Per la positività del linfonodo sentinella si è sottoposta ad intervento di linfoadenectomia; l'esito è stato di metastasi massiva in un linfonodo ascellare di carcinoma infiltrante e retanti linfonodi (15) esenti da neoplasia.
La determinazione antigenica del tumore è la seguente:
-ER: 80%
-Pgr:45%
-Ki 67:40%
-ricerca anticorpo anti her2: negativa.
La tac total body e la scintigrafia ossea sono entrambi negativi.
L'oncologo che la segue ha prescritto 8 cicli di chemioterapia; i primi 4 prevedono la combinazione di epirubicina, ciclofosfamide, 5-fluorouracile; gli ultimi 4 invece prevedono l'utilizzo dei taxani.Dopo i primi 4 cicli interromperà la chemio per sottoporsi a 30 sedute di radioterapia.Fin da subito ha iniziato l'enantone una volta al mese e il femara tutti i giorni.

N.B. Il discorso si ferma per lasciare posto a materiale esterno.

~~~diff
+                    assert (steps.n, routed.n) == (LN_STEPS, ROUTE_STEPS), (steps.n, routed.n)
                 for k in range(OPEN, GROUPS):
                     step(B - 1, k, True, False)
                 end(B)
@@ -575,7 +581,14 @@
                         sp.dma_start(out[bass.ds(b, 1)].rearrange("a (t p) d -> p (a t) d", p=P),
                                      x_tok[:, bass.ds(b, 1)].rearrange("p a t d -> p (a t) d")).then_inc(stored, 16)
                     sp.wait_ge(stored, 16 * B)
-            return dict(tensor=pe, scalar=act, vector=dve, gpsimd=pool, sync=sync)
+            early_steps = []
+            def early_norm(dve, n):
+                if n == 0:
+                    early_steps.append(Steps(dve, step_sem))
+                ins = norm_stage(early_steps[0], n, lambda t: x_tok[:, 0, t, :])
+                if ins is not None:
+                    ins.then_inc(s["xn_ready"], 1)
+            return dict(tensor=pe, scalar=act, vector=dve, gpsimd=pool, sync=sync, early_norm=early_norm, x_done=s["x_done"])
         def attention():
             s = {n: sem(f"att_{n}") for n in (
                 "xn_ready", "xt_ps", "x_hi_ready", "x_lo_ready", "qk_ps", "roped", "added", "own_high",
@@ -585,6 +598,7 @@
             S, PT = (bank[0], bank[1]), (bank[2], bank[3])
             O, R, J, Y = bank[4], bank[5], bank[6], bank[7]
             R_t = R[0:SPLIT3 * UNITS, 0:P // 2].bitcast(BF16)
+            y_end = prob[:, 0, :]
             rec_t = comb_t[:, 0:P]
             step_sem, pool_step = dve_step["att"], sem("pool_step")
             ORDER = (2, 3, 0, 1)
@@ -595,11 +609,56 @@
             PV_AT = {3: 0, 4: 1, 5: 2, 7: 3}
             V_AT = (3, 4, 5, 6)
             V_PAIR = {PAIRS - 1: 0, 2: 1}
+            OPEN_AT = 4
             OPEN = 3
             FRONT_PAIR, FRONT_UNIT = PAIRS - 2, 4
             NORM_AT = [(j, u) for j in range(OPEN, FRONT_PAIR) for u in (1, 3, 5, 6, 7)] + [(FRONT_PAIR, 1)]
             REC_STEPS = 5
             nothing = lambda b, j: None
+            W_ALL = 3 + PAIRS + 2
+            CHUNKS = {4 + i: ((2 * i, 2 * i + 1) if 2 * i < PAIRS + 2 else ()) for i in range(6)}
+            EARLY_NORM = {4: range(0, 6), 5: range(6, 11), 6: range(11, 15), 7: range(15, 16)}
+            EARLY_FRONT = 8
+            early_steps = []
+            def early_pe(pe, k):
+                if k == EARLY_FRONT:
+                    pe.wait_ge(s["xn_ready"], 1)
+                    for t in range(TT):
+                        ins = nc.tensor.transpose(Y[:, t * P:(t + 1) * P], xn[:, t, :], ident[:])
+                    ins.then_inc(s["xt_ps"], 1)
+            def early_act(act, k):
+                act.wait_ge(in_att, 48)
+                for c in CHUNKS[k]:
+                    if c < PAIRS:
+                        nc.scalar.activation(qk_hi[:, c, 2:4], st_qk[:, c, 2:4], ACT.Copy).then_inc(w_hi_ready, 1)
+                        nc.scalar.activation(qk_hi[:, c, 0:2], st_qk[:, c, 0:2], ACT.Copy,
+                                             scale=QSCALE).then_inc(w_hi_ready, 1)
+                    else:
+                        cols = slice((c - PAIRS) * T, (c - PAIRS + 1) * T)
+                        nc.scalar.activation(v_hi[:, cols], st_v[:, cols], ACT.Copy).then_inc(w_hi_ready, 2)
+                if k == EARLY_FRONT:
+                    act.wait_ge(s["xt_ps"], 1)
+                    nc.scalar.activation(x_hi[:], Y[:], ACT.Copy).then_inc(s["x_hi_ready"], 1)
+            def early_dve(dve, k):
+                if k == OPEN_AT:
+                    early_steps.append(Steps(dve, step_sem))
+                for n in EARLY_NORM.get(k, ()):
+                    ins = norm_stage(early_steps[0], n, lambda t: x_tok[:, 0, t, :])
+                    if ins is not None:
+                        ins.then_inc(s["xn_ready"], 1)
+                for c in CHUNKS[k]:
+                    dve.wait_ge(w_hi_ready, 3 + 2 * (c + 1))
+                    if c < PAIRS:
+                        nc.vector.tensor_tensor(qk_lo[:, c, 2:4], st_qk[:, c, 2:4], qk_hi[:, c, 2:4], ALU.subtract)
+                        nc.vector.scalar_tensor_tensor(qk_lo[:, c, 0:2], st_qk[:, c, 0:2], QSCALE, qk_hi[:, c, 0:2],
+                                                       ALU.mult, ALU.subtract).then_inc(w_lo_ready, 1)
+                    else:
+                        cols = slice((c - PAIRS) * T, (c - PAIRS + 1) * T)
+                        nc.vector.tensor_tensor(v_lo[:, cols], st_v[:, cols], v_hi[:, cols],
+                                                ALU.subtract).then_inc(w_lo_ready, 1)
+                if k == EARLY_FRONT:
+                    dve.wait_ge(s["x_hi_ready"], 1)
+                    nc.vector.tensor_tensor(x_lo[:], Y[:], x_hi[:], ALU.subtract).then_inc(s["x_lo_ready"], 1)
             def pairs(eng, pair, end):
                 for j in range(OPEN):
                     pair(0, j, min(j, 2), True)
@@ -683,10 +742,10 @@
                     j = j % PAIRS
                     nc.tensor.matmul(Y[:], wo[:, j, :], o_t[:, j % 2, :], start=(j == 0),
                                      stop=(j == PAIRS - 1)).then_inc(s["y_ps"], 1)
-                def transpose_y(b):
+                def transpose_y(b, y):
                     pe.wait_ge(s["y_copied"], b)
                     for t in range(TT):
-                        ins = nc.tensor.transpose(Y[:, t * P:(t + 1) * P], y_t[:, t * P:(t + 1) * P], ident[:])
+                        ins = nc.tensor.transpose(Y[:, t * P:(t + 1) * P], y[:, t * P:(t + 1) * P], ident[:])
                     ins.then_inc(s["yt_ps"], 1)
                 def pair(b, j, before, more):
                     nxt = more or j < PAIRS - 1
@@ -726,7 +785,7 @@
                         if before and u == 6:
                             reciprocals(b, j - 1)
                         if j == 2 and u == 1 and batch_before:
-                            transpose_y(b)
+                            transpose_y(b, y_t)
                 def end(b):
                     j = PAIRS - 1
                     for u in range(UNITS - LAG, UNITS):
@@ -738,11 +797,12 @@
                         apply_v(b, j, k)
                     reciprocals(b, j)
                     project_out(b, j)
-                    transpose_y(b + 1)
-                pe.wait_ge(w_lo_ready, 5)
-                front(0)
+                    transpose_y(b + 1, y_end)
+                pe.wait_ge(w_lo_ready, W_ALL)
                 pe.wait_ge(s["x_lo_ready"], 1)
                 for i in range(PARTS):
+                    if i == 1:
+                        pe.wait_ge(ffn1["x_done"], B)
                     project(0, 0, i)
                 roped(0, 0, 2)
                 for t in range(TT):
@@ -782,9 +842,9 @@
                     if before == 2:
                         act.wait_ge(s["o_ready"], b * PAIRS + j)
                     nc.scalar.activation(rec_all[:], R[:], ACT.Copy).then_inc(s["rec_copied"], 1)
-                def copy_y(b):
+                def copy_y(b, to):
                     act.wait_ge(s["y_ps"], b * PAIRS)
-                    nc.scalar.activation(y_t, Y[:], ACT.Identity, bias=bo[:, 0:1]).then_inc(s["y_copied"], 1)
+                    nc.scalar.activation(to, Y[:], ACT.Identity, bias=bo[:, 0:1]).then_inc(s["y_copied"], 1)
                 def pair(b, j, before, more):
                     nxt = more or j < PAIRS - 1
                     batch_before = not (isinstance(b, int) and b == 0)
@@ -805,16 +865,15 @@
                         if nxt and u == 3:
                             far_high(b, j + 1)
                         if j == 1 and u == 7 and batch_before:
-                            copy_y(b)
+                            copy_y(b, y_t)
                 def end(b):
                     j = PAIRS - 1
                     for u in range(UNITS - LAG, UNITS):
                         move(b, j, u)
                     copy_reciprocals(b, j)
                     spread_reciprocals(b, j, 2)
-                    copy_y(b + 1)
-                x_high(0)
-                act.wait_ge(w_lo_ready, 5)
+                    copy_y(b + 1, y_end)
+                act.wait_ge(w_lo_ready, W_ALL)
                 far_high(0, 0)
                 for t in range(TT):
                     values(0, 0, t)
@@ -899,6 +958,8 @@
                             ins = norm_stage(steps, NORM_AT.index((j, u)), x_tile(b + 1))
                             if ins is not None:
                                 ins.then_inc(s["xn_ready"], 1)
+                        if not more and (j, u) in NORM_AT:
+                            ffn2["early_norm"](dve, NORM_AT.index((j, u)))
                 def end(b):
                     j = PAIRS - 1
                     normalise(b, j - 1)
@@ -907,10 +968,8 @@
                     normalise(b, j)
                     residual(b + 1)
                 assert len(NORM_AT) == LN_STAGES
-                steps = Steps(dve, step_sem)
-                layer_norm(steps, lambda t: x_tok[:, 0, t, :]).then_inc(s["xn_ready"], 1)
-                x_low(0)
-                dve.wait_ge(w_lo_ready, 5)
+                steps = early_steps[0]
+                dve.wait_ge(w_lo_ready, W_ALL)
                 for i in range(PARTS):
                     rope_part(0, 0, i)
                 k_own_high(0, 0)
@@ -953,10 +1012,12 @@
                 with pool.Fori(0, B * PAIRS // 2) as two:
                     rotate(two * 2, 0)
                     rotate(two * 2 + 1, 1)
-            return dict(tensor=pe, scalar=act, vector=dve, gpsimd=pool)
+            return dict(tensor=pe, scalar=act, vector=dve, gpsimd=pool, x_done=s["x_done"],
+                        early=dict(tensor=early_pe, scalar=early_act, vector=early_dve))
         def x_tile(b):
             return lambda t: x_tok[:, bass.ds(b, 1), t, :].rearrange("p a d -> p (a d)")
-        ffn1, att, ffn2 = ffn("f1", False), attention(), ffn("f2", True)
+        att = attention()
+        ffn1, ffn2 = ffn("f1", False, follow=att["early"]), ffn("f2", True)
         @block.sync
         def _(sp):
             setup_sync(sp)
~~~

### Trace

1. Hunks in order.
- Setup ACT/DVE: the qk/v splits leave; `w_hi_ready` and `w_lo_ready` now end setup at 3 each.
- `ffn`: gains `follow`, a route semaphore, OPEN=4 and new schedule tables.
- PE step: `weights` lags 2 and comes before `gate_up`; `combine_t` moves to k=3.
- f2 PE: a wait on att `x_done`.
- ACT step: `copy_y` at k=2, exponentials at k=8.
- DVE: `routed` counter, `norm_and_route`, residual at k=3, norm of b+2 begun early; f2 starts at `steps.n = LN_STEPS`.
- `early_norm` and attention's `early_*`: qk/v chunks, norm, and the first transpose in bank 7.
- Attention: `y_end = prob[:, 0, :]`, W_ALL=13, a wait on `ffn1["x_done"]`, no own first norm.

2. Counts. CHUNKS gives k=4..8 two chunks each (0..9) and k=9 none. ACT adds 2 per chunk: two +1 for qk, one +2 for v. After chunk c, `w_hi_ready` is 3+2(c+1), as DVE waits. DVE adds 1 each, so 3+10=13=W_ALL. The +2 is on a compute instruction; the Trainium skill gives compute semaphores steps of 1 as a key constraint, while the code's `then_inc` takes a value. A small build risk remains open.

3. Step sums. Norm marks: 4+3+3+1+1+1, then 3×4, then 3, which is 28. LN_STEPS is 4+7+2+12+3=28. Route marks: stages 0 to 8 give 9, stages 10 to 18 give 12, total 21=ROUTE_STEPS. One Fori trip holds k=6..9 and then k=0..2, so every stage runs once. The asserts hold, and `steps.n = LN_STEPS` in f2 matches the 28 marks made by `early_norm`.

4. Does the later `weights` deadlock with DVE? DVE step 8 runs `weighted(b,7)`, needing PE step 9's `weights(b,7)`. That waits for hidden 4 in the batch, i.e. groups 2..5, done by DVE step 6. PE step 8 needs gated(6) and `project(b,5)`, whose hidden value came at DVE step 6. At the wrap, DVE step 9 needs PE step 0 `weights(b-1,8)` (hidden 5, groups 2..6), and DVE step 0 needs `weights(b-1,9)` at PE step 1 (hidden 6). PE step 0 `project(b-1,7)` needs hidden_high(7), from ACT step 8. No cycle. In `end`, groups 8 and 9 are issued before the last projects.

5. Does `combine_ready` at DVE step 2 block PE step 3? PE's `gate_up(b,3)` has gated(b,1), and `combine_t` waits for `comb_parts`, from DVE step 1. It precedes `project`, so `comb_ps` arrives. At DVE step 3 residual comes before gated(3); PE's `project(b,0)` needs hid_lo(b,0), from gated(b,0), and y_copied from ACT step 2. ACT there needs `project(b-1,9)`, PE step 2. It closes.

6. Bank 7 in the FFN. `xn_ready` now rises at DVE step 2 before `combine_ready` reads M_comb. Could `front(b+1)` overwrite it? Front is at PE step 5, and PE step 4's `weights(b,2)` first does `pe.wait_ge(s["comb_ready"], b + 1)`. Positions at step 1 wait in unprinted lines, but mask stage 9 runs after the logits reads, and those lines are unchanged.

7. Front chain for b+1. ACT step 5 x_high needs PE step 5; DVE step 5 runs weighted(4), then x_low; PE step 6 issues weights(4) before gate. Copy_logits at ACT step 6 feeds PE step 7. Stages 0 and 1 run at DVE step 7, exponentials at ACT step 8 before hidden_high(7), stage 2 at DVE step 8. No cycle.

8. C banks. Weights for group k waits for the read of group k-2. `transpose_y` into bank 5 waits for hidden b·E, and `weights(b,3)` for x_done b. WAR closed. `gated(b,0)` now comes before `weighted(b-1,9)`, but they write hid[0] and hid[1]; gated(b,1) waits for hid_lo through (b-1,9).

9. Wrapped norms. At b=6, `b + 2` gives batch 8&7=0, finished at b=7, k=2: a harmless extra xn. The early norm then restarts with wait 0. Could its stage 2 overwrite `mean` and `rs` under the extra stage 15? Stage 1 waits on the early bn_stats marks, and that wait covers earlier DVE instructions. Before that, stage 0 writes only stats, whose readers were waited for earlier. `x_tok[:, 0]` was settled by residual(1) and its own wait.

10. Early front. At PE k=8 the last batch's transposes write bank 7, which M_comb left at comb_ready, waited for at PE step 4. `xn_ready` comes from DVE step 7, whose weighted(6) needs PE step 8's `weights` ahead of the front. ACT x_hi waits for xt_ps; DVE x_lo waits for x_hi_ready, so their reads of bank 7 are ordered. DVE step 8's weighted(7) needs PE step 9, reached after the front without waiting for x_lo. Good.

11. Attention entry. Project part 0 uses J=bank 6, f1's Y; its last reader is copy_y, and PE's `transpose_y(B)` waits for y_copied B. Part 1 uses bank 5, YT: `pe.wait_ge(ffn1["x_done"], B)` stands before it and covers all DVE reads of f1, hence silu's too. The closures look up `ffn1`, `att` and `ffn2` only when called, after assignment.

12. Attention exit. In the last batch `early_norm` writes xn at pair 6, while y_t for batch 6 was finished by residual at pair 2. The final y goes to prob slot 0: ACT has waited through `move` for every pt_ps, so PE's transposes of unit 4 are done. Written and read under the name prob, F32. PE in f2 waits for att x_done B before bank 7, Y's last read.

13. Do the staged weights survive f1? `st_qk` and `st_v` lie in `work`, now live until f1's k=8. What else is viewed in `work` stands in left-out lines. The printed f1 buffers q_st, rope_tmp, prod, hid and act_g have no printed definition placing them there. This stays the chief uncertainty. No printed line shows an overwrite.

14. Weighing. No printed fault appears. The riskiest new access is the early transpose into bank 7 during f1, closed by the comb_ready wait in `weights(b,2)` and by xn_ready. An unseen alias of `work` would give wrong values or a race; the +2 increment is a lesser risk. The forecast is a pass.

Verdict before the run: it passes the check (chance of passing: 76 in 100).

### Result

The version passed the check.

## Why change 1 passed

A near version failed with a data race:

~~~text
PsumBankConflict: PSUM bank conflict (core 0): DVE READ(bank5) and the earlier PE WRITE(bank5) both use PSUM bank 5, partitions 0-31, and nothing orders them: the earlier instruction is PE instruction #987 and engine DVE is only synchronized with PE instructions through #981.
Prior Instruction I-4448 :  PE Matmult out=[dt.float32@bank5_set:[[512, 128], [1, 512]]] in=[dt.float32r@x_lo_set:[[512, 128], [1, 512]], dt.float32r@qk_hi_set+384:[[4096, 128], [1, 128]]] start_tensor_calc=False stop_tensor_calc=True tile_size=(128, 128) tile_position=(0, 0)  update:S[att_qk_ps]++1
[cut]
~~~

Da poco ha terminato il terzo ciclo e dal controllo ematochimico è venuto fuori che il Ca-15.3 è passato da 124 a 72 mentre tutti gli altri markers tumorali sono negativi.Ho letto che il myelostim a cui si sottopone dopo la seduta di chemio può influire sul Ca-15.3,in ogni caso la persistenza della sua positività mi preoccupa.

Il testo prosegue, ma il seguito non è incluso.